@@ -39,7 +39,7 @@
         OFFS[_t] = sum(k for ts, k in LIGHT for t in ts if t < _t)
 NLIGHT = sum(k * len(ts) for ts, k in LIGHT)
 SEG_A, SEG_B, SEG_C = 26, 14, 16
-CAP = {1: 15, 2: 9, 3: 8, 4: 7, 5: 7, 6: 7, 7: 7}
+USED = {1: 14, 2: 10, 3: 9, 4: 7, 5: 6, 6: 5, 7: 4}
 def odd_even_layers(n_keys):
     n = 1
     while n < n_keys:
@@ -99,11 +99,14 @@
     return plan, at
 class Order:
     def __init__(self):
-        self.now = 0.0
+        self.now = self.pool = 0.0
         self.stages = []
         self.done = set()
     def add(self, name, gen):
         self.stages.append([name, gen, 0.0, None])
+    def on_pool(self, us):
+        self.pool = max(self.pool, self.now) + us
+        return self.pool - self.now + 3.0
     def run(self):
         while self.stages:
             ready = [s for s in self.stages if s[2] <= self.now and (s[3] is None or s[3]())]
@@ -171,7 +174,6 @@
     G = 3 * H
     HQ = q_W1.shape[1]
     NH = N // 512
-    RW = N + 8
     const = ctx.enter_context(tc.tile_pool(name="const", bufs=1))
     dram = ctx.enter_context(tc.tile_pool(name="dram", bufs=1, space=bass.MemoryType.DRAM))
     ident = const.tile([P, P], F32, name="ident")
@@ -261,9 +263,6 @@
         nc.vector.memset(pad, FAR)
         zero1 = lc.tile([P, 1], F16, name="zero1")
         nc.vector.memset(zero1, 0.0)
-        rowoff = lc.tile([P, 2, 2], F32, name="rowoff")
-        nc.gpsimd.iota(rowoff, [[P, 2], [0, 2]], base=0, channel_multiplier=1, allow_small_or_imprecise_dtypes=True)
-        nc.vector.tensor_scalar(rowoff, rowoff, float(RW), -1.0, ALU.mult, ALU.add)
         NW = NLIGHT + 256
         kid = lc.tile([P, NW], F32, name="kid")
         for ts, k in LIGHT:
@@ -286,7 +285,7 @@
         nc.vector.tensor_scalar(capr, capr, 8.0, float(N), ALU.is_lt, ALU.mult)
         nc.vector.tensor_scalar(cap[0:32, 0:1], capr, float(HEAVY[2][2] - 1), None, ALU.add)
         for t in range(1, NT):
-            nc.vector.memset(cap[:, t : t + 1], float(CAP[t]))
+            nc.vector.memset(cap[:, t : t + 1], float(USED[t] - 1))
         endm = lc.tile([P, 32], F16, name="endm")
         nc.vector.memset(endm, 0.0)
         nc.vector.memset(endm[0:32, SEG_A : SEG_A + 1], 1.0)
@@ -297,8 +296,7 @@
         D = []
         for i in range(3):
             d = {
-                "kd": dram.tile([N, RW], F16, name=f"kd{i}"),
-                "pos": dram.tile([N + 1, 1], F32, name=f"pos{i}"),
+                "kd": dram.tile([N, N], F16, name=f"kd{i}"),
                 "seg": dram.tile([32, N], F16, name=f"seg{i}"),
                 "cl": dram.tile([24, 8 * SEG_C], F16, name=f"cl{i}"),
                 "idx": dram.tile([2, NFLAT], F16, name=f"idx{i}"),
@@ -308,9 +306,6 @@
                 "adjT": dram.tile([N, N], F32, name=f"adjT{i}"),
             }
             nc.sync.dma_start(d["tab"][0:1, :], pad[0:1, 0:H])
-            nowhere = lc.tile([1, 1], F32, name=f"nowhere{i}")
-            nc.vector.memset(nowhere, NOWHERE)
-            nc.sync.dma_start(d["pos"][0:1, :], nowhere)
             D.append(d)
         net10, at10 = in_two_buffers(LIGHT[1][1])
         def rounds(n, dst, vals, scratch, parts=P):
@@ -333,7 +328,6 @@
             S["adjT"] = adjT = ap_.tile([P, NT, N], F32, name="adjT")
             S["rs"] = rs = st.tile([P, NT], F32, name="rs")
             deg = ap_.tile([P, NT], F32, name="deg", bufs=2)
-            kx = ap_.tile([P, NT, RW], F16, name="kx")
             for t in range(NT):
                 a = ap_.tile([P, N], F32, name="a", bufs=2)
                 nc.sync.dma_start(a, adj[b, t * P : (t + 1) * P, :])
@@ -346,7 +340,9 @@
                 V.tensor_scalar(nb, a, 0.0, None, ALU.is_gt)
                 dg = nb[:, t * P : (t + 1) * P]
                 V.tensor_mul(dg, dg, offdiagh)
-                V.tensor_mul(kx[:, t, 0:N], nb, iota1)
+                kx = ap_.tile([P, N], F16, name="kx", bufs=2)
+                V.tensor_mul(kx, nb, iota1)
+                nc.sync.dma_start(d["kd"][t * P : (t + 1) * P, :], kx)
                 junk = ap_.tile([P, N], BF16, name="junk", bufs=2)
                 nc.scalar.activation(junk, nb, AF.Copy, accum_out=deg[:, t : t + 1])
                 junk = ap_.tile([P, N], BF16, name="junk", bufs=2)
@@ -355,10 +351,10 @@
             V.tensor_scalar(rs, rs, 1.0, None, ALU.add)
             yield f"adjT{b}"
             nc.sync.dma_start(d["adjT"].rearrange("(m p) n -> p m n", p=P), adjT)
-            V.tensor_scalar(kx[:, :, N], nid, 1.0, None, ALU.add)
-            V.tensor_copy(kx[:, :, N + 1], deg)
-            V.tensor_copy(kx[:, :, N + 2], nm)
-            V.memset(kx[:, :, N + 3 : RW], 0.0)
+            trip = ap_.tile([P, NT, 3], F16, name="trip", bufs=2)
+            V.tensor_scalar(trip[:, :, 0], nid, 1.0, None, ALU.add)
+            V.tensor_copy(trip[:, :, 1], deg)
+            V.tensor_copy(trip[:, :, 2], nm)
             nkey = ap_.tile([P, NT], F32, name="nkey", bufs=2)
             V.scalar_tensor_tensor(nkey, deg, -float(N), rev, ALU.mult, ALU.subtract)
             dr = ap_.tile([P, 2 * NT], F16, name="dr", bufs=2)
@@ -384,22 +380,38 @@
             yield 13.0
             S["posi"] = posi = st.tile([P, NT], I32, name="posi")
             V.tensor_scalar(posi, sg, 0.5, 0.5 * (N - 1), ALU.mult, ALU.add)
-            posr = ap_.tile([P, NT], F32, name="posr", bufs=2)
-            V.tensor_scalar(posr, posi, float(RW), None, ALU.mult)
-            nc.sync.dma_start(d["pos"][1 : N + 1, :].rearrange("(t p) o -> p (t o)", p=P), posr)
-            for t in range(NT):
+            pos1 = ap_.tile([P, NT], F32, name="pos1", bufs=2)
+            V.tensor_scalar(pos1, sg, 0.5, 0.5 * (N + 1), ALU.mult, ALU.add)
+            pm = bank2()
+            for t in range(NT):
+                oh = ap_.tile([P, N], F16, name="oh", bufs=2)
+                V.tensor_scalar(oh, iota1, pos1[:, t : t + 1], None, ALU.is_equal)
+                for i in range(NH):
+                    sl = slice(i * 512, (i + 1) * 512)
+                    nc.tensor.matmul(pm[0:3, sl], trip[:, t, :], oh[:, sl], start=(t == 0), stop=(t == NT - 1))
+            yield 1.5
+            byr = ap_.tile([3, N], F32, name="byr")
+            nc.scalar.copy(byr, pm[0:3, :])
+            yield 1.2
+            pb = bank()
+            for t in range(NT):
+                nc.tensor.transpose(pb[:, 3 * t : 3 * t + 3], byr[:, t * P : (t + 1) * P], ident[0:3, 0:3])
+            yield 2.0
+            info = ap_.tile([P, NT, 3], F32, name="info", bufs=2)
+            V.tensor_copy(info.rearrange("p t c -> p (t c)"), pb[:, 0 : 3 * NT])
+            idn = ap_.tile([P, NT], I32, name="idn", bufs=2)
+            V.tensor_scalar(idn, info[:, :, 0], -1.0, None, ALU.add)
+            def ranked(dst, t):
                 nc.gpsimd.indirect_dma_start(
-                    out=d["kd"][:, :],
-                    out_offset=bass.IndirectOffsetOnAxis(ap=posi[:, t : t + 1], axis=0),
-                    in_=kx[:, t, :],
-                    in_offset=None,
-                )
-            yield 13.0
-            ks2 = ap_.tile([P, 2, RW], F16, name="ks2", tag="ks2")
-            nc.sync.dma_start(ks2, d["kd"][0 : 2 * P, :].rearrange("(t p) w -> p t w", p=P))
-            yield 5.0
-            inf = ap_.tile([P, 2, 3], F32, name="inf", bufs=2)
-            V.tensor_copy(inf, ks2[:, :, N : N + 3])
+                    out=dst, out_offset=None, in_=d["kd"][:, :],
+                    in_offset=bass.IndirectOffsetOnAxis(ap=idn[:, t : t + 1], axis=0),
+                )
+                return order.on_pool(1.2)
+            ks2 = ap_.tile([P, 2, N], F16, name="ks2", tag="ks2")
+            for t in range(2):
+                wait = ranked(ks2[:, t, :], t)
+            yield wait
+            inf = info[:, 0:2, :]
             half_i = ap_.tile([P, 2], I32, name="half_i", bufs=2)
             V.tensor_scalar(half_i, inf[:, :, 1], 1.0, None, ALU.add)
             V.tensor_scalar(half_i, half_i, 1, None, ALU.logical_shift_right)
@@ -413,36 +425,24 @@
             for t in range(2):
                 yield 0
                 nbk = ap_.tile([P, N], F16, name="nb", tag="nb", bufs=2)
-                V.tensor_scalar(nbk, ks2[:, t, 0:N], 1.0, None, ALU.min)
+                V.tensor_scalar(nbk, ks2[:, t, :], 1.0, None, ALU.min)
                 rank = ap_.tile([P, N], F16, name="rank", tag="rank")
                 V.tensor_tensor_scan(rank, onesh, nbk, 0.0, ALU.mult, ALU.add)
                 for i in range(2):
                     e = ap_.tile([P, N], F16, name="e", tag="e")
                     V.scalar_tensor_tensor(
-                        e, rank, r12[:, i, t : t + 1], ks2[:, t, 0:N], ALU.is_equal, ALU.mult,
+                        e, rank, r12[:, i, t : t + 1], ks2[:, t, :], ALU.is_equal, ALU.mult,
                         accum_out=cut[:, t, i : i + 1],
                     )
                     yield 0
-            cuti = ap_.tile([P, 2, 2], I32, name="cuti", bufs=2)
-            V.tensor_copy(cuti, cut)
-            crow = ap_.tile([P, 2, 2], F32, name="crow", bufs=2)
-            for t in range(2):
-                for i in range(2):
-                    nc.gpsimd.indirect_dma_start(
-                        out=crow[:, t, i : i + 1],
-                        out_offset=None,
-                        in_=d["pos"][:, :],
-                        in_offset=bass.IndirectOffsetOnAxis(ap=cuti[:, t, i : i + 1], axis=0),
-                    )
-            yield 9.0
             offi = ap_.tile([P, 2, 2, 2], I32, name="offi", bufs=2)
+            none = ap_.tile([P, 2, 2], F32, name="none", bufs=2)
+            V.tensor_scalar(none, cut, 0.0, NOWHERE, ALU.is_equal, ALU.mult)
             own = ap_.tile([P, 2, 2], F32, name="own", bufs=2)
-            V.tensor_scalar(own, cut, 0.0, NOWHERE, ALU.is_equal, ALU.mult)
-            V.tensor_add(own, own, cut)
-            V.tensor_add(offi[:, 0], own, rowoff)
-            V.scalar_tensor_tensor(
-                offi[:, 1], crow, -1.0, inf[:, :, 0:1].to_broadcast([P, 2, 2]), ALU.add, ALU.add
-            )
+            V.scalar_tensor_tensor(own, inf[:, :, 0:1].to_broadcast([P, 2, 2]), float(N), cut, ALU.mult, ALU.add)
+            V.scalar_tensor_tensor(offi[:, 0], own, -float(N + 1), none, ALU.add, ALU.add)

==========

§ **Exercise brief**: Pick out and copy the lines of the entries that hold the string "bass".

§ **Answer to this exercise**:
     dram = ctx.enter_context(tc.tile_pool(name="dram", bufs=1, space=bass.MemoryType.DRAM))
-                    out_offset=bass.IndirectOffsetOnAxis(ap=posi[:, t : t + 1], axis=0),
+                    in_offset=bass.IndirectOffsetOnAxis(ap=idn[:, t : t + 1], axis=0),
-                        in_offset=bass.IndirectOffsetOnAxis(ap=cuti[:, t, i : i + 1], axis=0),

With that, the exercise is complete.